Google resmi menghentikan dukungan untuk aplikasi cuaca mandiri atau “mini-app” yang selama ini digunakan banyak pengguna Android. Perubahan ini menggeser cara Google menyajikan prakiraan cuaca harian, terutama bagi pengguna ponsel non-Pixel yang sebelumnya terbiasa mengakses cuaca lewat tampilan yang terasa seperti aplikasi terpisah.
Dalam pembaruan tersebut, informasi cuaca kini tidak lagi muncul sebagai pengalaman layar penuh ala aplikasi mandiri. Sebagai gantinya, saat pengguna mengetuk pintasan cuaca—misalnya ikon matahari dan awan di layar beranda—yang terbuka adalah halaman hasil pencarian Google Search dengan kartu cuaca di dalamnya. Meski sebelumnya terlihat seperti aplikasi terpisah, fitur cuaca itu sebenarnya merupakan bagian dari aplikasi Google.
Antarmuka lama Google Weather dikenal sederhana dan mudah dikenali, termasuk tampilan bersih dengan karakter katak “Froggy” sebagai latar. Di sana pengguna dapat melihat kondisi cuaca saat ini, prakiraan 10 hari, serta berpindah antar kota dengan cepat. Kini, Google merombak pengalaman tersebut agar lebih menyatu dengan ekosistem pencarian, sehingga tampilan cuaca terasa sebagai bagian dari hasil pencarian web yang lebih luas.
Meski bentuk penyajiannya berubah, Google mempertahankan fungsi inti sekaligus menambah kedalaman informasi. Pengguna tetap dapat mengakses prakiraan per jam dan panduan cuaca jangka panjang, serta melihat metrik yang lebih rinci seperti tingkat kelembapan hingga kualitas udara (AQI).

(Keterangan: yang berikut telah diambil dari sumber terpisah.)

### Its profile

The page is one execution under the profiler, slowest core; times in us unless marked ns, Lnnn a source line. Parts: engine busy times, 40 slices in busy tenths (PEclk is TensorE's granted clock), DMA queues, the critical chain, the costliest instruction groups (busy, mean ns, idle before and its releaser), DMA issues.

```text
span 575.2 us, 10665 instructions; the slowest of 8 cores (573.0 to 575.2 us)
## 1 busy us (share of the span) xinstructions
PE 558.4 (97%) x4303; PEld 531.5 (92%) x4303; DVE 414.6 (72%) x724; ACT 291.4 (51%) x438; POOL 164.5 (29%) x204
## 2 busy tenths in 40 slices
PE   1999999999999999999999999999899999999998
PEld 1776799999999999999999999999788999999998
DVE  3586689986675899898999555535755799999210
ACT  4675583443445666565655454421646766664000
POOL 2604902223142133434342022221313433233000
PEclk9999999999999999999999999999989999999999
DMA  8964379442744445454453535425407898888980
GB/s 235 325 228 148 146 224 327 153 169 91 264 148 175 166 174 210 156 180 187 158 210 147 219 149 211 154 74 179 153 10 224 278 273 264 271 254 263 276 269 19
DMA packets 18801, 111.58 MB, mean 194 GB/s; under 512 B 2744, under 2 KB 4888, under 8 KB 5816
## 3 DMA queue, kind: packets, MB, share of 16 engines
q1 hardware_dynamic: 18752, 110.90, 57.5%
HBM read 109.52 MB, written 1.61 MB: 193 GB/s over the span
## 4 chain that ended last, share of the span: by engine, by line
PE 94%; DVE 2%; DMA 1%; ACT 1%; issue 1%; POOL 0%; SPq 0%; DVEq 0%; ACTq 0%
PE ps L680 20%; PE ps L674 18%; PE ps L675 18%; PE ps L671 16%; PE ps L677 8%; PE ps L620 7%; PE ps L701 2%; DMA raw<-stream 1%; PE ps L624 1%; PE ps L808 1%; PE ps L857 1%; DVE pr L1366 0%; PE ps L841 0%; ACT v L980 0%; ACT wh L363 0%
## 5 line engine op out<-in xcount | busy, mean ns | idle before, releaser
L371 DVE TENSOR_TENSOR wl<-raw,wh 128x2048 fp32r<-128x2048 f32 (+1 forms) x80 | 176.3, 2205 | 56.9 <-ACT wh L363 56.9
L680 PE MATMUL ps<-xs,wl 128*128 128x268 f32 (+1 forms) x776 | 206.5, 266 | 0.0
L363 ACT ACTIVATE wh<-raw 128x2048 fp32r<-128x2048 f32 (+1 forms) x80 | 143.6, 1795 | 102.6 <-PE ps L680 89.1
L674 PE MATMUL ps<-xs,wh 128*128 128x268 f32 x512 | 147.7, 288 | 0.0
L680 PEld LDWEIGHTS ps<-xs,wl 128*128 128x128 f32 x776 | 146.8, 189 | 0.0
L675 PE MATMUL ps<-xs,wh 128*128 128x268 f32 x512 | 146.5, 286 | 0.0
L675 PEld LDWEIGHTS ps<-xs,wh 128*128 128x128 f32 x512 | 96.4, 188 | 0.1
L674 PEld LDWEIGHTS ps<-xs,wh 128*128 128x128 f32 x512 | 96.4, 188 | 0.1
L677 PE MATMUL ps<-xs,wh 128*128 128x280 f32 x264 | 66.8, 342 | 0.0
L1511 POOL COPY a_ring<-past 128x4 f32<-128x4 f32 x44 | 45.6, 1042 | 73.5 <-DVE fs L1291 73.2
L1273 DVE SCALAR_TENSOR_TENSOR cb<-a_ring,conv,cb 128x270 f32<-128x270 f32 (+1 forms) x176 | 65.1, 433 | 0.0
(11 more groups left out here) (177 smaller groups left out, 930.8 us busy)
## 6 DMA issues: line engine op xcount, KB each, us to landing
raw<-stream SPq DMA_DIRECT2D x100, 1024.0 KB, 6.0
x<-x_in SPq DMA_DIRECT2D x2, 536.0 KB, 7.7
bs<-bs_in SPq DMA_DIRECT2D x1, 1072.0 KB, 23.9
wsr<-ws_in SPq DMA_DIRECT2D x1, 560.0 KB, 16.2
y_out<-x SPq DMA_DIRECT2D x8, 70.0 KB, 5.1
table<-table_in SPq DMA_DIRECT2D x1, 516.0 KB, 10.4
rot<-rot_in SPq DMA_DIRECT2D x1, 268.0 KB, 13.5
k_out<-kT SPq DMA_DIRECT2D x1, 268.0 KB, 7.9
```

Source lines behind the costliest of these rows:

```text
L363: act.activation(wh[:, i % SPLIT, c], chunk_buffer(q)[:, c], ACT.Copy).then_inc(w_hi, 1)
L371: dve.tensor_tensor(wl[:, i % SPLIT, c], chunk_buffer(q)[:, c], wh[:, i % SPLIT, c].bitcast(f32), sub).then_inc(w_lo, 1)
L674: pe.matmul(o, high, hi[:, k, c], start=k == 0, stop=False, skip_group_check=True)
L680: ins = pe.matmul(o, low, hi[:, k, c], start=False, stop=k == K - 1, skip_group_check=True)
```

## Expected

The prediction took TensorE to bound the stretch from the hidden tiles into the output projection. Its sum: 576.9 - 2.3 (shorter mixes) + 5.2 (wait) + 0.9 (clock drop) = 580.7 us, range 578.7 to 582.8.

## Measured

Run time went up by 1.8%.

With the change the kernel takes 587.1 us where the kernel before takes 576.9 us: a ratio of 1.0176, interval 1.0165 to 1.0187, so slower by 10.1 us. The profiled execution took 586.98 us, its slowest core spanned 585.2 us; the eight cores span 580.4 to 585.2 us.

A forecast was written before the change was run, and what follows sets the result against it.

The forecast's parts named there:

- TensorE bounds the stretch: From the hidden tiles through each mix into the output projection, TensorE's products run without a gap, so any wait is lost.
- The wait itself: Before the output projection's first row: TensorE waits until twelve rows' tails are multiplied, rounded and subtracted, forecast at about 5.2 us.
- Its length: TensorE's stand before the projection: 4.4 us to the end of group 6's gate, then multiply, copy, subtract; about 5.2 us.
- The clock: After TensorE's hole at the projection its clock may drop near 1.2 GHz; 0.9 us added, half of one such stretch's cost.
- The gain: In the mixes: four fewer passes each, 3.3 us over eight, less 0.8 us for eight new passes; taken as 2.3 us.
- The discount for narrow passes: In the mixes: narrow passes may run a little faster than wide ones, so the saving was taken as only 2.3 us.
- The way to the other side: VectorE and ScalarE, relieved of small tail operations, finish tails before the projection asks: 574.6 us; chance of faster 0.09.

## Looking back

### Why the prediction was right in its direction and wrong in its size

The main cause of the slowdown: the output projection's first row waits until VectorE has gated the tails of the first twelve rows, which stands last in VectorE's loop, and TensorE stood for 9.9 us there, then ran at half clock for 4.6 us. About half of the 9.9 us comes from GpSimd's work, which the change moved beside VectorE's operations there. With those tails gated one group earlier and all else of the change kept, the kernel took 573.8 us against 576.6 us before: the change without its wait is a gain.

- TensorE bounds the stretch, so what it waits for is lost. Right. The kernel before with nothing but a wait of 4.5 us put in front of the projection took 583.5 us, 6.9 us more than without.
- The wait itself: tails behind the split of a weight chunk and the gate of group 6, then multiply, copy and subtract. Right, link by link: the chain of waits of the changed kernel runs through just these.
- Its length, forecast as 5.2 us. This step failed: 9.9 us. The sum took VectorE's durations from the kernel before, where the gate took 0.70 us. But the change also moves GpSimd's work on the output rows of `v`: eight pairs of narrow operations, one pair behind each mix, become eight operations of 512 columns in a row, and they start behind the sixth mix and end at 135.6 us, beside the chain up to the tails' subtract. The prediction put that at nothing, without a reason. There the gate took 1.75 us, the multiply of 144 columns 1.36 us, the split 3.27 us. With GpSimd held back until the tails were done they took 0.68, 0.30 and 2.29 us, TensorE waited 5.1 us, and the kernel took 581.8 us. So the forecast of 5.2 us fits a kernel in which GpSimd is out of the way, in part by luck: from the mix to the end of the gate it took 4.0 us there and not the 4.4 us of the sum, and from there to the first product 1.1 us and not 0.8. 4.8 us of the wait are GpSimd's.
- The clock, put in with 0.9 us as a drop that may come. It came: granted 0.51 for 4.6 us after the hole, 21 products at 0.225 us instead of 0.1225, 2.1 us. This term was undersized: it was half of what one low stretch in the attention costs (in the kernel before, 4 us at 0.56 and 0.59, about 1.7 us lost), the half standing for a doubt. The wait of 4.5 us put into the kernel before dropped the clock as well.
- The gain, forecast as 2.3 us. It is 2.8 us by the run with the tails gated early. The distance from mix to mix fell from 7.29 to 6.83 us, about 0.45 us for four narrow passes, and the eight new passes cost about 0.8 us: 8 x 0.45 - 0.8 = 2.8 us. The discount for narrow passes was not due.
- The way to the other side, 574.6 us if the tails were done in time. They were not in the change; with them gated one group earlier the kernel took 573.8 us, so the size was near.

Google juga memperkenalkan ringkasan bertenaga kecerdasan buatan (AI) untuk memberikan gambaran cuaca secara cepat. Ringkasan ini ditujukan agar pengguna dapat memahami kondisi cuaca tanpa harus menelaah angka satu per satu. Namun karena berbasis pencarian, pengguna juga akan menemukan lebih banyak tautan dan konten web tambahan saat menggulir halaman.
Perubahan yang telah melalui fase pengujian selama beberapa bulan ini menandai integrasi fitur cuaca ke dalam Google Search. Dengan demikian, pembaruan cuaca tetap bisa diakses tanpa perlu aplikasi khusus, tetapi dengan pengalaman yang kini lebih terhubung ke hasil pencarian.